I also agree with everything that AnandDaan wrote. And I`ll  just emphasise that what you see when you close your eyes is fine and not to be too concerned with it. As you get deeper into the course you will probably see more stuff..... just go with the flow.

All the best to you and yours.

Farooq

Come in, she said: I'll give ya shelter from the storm.....

gilded_raven

Thank you so much for the kind words, they helped a lot. I am doing better, the tingling sensations have stopped and the tension in my back and shoulder is now almost completely gone.
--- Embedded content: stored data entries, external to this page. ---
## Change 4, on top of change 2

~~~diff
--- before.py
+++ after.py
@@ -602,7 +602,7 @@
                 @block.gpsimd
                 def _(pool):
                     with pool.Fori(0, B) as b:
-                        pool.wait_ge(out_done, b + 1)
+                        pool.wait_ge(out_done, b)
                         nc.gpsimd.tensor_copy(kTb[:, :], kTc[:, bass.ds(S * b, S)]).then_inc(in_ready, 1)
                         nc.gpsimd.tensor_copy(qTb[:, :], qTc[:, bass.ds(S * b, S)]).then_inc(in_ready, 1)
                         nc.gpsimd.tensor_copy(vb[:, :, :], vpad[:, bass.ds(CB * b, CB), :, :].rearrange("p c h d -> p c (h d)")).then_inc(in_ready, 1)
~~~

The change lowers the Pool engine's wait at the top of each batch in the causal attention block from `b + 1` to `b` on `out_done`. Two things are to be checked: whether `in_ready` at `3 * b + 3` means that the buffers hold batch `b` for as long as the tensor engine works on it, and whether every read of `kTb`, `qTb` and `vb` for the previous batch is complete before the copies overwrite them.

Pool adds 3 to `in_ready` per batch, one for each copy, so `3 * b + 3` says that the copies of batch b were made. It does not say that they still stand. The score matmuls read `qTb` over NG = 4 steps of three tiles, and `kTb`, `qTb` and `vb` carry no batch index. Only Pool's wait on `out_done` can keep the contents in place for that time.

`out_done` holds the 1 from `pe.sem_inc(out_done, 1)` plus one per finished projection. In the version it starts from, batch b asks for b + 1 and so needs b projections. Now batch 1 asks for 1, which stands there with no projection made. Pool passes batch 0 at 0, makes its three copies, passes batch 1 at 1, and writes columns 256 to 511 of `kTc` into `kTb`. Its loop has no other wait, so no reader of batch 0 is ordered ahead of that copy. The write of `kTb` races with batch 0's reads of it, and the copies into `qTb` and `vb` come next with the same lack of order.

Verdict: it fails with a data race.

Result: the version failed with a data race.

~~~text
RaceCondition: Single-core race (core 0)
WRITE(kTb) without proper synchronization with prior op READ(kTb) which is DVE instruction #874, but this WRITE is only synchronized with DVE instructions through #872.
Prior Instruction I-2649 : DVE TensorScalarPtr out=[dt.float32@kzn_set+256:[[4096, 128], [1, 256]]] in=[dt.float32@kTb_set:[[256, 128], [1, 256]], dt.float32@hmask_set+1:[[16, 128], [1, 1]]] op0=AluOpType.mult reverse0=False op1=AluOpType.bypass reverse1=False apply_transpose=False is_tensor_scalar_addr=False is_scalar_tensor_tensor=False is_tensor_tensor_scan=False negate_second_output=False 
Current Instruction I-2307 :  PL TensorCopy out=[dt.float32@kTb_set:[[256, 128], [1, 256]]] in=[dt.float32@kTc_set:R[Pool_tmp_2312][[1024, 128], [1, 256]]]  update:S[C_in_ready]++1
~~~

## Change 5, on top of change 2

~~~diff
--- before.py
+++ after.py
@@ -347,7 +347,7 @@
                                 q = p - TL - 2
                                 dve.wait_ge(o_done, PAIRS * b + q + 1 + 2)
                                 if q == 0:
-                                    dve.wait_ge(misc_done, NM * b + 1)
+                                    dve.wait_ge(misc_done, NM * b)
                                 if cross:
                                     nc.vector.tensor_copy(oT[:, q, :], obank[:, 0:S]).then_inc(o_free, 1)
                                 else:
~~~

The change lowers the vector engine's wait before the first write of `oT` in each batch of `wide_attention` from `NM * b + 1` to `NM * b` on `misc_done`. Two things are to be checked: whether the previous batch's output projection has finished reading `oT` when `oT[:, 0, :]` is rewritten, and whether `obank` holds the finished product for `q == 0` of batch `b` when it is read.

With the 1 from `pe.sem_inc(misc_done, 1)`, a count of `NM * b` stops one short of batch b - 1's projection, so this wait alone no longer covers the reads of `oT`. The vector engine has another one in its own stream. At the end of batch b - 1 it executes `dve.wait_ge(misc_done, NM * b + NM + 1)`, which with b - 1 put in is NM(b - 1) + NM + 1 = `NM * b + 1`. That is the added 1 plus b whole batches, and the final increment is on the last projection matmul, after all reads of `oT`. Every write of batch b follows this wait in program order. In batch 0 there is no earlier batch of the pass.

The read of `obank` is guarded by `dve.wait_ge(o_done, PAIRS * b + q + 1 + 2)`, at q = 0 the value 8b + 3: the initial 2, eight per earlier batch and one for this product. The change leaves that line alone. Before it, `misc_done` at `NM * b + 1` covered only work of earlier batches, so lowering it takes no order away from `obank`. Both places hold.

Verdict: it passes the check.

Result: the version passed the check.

Which is good because shortly after my initial posting my insurance decided to no longer offer me coverage. :( I am working on staying positive and surrendering as much as I can and my ability to handle life seems to be improving.
Again, thank you so much for your kind words. :)

Mystress

  The other students have responded so beautifully I have not much to add except, its important to remember that karma is made of fears, and it takes the form of tension in the body.  Knowing this it becomes less surprising that massage could trigger a panic attack as the fear moves through you on its way out. 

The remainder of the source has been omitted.